- _TASK TO COMPLETE_: The response must contain every line from the records below that has "Activation".

- _DATASET RECORDS_:
============================================================

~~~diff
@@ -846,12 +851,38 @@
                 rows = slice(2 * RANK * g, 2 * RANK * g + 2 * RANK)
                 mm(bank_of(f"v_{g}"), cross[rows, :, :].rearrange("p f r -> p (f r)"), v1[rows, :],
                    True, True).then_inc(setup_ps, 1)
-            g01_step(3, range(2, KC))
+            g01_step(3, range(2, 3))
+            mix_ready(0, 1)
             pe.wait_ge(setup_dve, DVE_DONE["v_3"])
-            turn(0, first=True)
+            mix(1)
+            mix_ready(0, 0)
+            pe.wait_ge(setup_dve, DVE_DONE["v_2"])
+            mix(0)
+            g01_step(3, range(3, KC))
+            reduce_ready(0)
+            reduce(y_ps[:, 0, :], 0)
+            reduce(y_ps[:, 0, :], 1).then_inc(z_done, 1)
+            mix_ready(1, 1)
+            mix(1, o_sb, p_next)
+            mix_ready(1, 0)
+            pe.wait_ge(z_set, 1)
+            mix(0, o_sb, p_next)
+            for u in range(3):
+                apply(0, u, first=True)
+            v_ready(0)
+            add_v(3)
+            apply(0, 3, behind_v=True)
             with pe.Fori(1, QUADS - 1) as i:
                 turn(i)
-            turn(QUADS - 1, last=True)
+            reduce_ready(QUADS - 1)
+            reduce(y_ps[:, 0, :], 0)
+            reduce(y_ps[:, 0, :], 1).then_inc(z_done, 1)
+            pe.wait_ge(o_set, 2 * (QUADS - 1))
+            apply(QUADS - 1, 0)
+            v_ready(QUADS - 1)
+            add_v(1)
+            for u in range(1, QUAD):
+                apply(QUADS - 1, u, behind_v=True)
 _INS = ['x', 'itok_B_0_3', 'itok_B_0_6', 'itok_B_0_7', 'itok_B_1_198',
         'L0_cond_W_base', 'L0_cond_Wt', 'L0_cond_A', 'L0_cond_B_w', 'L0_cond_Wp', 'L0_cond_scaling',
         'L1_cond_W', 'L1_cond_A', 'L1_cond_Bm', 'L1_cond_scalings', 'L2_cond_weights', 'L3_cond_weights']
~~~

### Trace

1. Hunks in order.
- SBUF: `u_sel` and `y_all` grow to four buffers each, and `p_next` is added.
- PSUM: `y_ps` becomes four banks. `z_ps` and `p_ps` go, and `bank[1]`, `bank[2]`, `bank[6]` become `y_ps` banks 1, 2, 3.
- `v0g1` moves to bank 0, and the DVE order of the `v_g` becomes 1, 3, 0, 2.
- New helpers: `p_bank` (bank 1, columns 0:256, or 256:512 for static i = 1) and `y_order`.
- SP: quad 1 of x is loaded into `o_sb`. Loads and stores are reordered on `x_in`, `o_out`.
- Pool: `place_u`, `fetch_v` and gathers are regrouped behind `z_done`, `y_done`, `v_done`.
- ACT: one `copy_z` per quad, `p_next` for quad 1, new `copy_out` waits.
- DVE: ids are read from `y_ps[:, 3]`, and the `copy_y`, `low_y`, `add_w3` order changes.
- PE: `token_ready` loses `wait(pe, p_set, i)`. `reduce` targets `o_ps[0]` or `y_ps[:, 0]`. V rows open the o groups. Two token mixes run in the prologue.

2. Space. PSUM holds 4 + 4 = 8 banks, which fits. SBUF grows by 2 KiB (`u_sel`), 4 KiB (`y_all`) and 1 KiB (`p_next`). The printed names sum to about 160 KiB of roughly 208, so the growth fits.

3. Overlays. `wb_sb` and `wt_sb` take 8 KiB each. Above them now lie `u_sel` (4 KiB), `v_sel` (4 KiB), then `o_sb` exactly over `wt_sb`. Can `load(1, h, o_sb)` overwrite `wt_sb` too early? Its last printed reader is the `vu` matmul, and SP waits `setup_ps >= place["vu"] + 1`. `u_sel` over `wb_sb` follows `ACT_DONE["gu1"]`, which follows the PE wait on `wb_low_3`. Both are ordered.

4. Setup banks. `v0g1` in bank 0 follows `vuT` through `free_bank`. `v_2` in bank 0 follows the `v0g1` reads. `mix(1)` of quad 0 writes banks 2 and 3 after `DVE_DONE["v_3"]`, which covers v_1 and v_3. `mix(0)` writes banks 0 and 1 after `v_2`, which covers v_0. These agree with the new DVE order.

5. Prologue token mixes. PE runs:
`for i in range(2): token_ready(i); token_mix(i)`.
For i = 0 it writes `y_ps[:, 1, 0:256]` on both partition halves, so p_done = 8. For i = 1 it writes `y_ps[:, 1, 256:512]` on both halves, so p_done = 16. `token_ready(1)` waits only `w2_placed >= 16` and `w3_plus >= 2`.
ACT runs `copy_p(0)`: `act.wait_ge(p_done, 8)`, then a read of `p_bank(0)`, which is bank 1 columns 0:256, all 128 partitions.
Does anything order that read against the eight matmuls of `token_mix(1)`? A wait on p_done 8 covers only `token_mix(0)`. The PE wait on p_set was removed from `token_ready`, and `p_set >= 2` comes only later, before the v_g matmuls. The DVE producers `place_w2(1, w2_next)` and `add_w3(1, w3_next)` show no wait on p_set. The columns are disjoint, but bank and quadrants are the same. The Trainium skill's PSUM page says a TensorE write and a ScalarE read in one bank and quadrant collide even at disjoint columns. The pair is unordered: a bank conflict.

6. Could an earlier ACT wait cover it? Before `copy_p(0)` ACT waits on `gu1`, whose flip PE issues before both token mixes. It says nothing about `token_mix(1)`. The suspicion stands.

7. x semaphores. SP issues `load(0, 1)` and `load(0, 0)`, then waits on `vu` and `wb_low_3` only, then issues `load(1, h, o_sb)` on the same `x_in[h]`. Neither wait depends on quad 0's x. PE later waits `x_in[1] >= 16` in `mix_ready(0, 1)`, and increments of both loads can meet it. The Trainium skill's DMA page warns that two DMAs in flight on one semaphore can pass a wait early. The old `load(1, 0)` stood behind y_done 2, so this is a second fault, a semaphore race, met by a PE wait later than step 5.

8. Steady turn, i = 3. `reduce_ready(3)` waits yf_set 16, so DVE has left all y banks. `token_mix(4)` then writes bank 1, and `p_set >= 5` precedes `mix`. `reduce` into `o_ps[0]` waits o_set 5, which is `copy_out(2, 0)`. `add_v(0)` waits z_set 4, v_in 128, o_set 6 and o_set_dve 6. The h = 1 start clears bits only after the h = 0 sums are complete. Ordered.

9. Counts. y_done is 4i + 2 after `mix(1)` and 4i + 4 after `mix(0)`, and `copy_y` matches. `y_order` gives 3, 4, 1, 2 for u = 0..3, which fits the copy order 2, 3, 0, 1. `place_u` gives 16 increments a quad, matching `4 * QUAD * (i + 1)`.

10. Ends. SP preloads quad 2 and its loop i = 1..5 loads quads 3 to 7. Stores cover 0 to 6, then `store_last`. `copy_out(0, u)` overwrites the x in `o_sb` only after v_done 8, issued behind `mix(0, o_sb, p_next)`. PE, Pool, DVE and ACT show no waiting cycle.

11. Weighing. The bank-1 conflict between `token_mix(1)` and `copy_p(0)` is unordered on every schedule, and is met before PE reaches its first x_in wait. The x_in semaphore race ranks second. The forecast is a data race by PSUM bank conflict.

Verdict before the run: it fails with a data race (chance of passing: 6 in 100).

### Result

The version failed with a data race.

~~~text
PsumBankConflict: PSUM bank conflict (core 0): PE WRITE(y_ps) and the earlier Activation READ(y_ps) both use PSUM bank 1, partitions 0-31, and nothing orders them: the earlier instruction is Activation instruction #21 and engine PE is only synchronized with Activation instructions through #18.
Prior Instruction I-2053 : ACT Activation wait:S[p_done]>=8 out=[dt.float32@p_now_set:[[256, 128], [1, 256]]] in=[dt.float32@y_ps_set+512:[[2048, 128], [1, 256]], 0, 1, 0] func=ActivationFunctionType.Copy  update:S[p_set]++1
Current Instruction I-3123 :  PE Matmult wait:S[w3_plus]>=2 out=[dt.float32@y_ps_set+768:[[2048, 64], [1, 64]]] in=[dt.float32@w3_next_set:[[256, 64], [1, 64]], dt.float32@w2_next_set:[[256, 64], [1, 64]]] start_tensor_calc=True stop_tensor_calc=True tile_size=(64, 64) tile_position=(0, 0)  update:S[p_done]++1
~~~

============================================================

- _YOUR SOLUTION_:
PsumBankConflict: PSUM bank conflict (core 0): PE WRITE(y_ps) and the earlier Activation READ(y_ps) both use PSUM bank 1, partitions 0-31, and nothing orders them: the earlier instruction is Activation instruction #21 and engine PE is only synchronized with Activation instructions through #18.
Prior Instruction I-2053 : ACT Activation wait:S[p_done]>=8 out=[dt.float32@p_now_set:[[256, 128], [1, 256]]] in=[dt.float32@y_ps_set+512:[[2048, 128], [1, 256]], 0, 1, 0] func=ActivationFunctionType.Copy  update:S[p_set]++1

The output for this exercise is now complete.